Tracy W. Krohn, W&T’s Chairman of the Board and Chief Executive Officer, commented, “We are pleased to report another strong quarter of operational and financial results, with Adjusted EBITDA of approximately $55 million, an increase of 137% compared to the fourth quarter of 2025. We reported production toward the high end of our guidance range and flat compared to the fourth quarter of 2025, despite some adverse weather impacts in early 2026. We were also able to lower our base LOE costs. We continue to capture cost savings and synergies from previous acquisitions. Additionally, we saw improved realizations for oil and natural gas compared with the fourth quarter of 2025 and our oil price realized in March of 2026 was $88.61 per barrel. With consistent production, increasing realized pricing and continued cost control, we believe that we are well positioned operationally and financially to deliver robust results in 2026, while we examine accretive acquisition opportunities. Acquisitions remain a key component of our success, and it is our ability to integrate and enhance the assets that we acquire that has allowed us to grow reserves and production over the past 40 years. Our strategy is clear and our ability to execute it can be seen in our results. I believe the market is beginning to reflect our strong results in our increased share price. We remain committed to operational excellence, enhancing shareholder value and believe that W&T is on the right path in 2026 and beyond.”
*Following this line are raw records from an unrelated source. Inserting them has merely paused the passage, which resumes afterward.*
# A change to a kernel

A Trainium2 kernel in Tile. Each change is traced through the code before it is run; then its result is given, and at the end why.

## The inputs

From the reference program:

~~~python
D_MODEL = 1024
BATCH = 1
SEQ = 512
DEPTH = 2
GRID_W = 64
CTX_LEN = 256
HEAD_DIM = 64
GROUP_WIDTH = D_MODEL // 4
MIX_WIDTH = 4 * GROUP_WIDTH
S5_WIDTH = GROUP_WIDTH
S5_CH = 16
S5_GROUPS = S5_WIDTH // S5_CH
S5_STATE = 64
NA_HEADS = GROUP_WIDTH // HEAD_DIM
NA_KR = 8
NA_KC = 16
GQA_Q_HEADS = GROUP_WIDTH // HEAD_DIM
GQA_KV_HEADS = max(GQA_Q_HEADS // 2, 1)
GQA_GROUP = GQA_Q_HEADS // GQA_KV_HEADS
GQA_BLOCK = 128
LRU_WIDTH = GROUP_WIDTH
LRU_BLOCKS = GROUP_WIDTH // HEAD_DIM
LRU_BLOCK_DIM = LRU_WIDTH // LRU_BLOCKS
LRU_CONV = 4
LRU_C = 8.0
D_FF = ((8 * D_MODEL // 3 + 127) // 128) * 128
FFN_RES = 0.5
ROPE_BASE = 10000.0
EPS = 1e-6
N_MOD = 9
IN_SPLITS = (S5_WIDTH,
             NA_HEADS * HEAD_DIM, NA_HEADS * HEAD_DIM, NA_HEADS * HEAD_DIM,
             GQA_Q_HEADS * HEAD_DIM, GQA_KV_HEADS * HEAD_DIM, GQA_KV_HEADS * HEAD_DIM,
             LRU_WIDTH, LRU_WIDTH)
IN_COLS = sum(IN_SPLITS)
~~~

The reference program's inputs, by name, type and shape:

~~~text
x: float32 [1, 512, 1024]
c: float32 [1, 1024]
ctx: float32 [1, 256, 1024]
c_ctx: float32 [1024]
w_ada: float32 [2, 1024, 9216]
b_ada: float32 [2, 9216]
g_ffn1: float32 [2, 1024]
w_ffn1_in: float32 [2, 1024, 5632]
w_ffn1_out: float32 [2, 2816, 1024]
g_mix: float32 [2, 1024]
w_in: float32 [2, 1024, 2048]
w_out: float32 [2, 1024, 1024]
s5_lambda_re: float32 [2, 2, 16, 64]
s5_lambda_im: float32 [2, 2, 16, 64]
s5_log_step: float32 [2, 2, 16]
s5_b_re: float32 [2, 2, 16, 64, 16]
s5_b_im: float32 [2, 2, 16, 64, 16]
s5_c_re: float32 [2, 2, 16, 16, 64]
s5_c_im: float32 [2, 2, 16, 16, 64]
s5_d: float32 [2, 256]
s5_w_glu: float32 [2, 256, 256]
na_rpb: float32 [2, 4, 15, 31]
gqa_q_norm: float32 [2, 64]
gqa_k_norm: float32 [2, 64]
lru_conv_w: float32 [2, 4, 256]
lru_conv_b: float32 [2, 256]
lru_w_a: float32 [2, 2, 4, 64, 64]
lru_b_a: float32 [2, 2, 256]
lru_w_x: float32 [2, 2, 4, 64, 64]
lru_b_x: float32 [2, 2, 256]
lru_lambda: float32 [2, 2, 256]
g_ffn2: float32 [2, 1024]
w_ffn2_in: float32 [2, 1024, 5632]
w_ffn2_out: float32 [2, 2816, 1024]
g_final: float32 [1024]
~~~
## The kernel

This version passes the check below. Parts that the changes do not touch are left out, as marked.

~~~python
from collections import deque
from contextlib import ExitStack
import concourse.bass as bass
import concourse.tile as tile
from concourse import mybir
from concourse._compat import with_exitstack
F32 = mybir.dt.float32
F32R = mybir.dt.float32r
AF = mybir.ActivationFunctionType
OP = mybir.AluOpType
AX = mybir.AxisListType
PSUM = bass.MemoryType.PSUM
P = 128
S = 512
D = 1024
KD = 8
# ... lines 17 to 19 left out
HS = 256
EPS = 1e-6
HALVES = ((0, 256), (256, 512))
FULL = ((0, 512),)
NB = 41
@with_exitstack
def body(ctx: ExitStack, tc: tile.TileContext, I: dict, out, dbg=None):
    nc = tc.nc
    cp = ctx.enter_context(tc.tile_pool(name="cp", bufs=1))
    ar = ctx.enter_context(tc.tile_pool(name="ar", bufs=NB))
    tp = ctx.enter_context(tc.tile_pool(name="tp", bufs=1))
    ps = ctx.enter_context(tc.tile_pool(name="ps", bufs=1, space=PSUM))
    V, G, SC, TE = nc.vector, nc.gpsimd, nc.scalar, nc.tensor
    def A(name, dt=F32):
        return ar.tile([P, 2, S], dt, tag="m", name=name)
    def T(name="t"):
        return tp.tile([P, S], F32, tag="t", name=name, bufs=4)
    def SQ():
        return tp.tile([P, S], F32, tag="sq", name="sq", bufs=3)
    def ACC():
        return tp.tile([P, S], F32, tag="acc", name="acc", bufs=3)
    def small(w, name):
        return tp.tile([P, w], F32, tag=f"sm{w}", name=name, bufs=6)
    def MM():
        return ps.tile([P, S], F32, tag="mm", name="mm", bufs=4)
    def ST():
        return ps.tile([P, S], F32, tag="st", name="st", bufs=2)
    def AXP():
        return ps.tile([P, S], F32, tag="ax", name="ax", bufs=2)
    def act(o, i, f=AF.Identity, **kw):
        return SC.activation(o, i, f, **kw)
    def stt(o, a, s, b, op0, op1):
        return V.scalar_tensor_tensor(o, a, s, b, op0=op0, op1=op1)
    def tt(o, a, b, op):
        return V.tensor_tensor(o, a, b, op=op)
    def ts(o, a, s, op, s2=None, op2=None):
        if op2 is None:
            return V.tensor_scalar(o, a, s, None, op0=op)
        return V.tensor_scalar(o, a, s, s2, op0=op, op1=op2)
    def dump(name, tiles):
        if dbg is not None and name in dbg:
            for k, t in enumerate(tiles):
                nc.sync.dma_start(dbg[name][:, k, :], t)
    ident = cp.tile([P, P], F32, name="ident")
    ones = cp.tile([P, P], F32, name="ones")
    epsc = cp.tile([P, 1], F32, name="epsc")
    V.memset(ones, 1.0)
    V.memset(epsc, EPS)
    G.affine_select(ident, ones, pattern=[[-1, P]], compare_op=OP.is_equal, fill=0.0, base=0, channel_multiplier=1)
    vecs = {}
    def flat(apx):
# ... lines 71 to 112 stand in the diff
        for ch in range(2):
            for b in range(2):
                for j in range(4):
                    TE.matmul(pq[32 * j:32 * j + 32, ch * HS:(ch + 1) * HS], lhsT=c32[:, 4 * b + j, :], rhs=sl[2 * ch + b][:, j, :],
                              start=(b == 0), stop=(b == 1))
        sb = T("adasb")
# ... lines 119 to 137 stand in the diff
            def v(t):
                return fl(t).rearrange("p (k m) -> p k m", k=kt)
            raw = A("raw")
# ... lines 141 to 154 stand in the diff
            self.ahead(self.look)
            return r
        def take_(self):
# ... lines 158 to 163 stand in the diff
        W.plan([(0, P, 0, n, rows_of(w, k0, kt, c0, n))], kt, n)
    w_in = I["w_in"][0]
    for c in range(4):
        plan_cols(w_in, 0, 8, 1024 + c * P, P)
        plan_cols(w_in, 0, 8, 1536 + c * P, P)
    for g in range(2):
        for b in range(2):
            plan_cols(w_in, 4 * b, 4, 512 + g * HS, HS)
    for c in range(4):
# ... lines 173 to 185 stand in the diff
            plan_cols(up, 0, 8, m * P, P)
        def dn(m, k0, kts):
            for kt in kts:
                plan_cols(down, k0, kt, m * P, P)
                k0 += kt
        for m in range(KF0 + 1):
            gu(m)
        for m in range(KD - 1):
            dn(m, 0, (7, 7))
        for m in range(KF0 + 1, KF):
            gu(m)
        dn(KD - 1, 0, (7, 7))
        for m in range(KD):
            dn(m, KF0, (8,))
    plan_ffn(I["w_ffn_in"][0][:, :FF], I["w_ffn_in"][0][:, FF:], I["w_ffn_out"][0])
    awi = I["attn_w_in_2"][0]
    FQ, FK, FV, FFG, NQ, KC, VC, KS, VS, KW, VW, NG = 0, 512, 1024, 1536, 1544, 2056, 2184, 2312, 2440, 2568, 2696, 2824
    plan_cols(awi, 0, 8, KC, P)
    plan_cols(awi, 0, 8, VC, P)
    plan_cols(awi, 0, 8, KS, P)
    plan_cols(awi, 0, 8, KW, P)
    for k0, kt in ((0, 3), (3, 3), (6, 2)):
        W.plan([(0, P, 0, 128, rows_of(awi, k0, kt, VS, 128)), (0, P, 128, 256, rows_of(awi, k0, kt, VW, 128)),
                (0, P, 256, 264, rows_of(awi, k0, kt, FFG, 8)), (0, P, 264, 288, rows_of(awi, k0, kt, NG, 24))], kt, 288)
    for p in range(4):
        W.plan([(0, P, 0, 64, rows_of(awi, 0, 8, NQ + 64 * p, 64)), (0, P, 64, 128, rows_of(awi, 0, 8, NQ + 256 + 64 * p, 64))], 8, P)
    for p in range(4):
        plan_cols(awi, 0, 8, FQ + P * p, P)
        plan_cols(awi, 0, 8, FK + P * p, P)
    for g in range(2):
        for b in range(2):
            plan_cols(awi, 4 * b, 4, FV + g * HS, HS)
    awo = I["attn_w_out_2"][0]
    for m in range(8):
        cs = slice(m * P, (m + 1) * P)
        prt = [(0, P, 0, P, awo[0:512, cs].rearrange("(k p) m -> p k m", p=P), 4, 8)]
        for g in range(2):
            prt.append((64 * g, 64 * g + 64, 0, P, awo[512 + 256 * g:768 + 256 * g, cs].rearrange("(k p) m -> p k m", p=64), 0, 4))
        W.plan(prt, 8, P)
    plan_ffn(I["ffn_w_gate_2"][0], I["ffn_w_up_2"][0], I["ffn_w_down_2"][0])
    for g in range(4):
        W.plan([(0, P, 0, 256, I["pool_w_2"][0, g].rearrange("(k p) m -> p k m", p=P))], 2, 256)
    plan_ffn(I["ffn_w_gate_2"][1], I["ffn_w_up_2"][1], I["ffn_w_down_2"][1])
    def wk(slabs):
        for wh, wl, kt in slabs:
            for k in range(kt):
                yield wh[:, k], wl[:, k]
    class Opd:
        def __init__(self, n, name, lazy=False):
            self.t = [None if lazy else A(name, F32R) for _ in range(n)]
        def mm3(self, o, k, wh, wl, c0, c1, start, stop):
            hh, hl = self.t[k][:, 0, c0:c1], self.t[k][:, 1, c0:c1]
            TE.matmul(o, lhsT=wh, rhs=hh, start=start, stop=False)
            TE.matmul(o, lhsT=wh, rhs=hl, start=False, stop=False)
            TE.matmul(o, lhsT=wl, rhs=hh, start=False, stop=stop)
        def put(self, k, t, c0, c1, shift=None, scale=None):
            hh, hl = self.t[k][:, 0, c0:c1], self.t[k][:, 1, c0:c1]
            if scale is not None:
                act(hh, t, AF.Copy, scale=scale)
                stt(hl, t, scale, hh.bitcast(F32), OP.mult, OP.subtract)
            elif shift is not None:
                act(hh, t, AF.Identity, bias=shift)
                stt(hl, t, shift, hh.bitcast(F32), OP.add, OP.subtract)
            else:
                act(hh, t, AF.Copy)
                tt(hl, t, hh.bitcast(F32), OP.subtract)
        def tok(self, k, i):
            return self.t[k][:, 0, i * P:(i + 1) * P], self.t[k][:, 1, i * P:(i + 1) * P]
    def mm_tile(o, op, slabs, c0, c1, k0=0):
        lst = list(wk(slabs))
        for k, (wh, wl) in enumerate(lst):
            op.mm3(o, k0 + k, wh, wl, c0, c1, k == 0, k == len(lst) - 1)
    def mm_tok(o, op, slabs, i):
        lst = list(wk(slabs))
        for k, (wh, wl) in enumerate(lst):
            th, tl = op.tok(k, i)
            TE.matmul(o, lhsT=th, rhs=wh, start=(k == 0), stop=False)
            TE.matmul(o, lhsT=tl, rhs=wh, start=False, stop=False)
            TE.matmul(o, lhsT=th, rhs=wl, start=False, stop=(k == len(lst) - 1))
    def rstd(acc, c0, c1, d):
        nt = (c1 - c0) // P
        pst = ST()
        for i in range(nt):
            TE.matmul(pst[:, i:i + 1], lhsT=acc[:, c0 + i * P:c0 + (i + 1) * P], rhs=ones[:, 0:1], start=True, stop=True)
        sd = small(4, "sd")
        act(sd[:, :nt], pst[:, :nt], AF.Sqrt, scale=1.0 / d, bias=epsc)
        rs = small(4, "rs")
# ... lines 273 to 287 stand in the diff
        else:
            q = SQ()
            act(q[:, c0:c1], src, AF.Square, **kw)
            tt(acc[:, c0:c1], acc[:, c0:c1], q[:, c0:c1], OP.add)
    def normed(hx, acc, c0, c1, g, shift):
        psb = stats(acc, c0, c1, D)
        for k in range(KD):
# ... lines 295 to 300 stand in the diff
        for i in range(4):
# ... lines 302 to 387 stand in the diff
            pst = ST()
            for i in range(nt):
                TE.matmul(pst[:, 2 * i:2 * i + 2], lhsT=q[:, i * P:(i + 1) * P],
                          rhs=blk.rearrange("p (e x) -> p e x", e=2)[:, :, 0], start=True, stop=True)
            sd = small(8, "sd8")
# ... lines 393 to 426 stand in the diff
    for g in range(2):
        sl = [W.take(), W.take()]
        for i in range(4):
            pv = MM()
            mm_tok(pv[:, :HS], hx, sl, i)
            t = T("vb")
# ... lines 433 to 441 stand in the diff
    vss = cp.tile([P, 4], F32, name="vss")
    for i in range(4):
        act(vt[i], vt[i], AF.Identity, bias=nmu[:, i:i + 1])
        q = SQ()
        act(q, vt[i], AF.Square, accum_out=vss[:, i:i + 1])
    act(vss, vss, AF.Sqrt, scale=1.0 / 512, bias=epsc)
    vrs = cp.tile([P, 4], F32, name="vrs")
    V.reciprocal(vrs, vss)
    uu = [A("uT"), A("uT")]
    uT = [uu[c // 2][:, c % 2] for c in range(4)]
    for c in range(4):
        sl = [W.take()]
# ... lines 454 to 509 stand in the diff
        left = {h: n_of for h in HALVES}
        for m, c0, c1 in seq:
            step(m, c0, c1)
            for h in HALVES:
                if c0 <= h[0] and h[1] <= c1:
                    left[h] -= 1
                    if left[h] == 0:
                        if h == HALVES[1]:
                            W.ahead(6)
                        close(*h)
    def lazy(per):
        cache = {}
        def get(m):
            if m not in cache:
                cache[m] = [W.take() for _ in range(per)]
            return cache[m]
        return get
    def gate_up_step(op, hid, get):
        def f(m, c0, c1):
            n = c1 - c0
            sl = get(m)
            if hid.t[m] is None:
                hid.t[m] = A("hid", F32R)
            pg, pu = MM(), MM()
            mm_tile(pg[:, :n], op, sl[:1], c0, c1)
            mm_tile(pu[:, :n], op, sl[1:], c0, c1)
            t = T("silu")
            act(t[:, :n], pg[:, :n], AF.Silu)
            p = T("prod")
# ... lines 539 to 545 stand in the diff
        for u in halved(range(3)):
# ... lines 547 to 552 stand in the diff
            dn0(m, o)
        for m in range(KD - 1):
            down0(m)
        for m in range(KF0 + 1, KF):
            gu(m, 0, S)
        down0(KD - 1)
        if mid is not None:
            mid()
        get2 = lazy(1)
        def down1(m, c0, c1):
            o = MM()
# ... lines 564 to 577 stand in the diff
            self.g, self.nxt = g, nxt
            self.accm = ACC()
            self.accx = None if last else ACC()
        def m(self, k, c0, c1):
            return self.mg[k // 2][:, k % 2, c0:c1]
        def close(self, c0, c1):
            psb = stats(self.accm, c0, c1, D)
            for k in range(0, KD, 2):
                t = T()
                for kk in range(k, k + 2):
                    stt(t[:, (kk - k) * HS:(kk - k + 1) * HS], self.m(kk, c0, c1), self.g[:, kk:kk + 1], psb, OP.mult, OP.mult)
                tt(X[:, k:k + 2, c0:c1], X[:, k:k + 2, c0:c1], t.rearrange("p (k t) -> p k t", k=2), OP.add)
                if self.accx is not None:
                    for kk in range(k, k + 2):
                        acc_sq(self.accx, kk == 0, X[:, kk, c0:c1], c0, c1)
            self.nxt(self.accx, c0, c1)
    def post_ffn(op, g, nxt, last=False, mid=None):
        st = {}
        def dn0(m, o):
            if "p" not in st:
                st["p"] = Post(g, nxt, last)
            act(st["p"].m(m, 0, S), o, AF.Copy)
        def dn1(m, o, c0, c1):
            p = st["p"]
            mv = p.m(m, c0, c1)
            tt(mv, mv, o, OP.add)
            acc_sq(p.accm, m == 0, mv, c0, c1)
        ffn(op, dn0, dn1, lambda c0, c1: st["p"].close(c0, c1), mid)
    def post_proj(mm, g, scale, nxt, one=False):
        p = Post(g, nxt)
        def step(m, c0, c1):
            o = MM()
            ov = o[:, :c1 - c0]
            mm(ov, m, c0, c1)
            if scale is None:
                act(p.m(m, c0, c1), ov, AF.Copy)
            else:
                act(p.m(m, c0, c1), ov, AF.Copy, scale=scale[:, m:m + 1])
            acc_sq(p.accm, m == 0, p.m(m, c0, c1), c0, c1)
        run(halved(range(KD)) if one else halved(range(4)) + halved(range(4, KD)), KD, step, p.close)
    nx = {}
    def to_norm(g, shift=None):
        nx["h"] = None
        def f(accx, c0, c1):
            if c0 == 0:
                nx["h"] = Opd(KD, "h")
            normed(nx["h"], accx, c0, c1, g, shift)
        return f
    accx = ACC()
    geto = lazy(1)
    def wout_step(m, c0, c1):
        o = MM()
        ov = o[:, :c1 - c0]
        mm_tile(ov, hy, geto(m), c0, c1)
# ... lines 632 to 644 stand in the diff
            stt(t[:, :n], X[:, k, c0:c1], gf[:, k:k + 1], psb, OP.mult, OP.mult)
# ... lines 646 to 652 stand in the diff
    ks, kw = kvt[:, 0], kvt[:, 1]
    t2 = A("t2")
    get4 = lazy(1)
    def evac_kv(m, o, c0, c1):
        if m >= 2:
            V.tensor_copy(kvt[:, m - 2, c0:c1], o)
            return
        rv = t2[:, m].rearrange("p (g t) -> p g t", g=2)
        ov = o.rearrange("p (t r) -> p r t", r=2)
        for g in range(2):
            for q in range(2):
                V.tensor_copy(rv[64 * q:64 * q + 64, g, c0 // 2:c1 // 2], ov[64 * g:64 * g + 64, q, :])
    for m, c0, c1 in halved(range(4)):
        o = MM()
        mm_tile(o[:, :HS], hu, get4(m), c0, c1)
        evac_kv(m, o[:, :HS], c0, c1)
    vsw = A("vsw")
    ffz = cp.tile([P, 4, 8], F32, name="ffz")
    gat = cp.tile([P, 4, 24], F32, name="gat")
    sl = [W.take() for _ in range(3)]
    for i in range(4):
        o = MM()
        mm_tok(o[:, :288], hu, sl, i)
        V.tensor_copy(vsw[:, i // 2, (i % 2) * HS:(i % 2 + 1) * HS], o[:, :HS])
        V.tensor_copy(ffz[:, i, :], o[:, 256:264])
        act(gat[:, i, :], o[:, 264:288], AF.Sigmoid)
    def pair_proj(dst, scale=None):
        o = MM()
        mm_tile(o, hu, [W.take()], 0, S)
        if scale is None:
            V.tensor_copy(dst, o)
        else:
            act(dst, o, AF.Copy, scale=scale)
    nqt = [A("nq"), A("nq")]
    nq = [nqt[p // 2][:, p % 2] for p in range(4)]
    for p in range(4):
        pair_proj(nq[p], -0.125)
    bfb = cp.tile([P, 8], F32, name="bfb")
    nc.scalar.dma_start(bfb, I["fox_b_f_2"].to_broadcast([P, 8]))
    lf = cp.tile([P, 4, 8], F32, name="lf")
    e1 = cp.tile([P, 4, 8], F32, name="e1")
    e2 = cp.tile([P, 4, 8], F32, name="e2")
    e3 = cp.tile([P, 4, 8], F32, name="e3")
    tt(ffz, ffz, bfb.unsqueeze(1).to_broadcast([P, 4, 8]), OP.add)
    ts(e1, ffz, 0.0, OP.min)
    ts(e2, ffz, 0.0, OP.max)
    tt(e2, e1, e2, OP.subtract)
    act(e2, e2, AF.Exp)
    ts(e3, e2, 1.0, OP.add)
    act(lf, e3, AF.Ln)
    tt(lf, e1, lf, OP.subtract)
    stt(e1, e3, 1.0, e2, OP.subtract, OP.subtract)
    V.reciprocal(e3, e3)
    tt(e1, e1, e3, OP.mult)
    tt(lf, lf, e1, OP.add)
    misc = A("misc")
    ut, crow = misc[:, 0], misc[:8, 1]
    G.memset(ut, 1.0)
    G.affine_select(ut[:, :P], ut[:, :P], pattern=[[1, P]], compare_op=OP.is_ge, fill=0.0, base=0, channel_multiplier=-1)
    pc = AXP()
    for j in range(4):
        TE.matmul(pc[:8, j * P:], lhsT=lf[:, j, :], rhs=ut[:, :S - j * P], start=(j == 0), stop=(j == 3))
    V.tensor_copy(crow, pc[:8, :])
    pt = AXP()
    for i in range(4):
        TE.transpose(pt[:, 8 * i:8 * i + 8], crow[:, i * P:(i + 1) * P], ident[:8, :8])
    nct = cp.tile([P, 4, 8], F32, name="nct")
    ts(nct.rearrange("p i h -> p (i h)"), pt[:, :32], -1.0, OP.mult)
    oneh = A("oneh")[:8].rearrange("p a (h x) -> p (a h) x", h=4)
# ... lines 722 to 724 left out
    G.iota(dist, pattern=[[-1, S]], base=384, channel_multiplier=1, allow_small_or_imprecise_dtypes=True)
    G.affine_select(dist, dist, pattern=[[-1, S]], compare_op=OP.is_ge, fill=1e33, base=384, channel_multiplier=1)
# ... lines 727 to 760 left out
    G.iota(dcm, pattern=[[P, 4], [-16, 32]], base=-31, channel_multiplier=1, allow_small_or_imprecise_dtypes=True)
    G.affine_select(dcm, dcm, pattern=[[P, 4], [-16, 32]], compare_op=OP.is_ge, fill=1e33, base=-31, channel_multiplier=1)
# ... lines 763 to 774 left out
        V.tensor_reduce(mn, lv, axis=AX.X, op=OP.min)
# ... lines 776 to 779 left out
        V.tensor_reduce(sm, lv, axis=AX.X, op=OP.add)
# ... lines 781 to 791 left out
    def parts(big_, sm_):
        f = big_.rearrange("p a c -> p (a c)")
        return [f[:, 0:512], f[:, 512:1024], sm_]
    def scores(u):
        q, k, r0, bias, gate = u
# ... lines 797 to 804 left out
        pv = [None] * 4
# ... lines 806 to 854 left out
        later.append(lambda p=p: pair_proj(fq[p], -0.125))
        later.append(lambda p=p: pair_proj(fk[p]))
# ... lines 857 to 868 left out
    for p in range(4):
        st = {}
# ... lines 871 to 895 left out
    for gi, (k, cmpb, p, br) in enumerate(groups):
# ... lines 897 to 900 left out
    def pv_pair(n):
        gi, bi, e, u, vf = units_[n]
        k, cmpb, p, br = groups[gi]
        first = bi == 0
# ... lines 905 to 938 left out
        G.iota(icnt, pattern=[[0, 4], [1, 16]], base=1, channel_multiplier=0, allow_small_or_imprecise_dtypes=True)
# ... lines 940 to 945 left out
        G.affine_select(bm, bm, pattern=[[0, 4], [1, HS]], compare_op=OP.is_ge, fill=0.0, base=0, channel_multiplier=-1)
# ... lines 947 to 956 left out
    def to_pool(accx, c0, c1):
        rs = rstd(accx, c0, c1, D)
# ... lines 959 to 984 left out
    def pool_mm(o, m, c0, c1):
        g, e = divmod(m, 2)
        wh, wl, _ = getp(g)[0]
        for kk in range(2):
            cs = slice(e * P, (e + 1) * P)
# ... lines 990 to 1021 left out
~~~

Production, Prices and Revenue: Production for the first quarter of 2026 was 36.2 MBoe/d, towards the high end of the Company’s first quarter guidance, flat compared with 36.2 MBoe/d for the fourth quarter of 2025 and up 19% compared with 30.5 MBoe/d for the corresponding period in 2025. Despite the inclement weather impact, production was flat compared to fourth quarter 2025. First quarter 2026 production was impacted by freezing conditions in January 2026, but not to the same degree as in January 2025. First quarter 2026 production was comprised of 14.4 thousand barrels per day (“MBbl/d”) of oil (40%), 4.7 MBbl/d of natural gas liquids (“NGLs”) (13%), and 102.5 million cubic feet per day (“MMcf/d”) of natural gas (47%).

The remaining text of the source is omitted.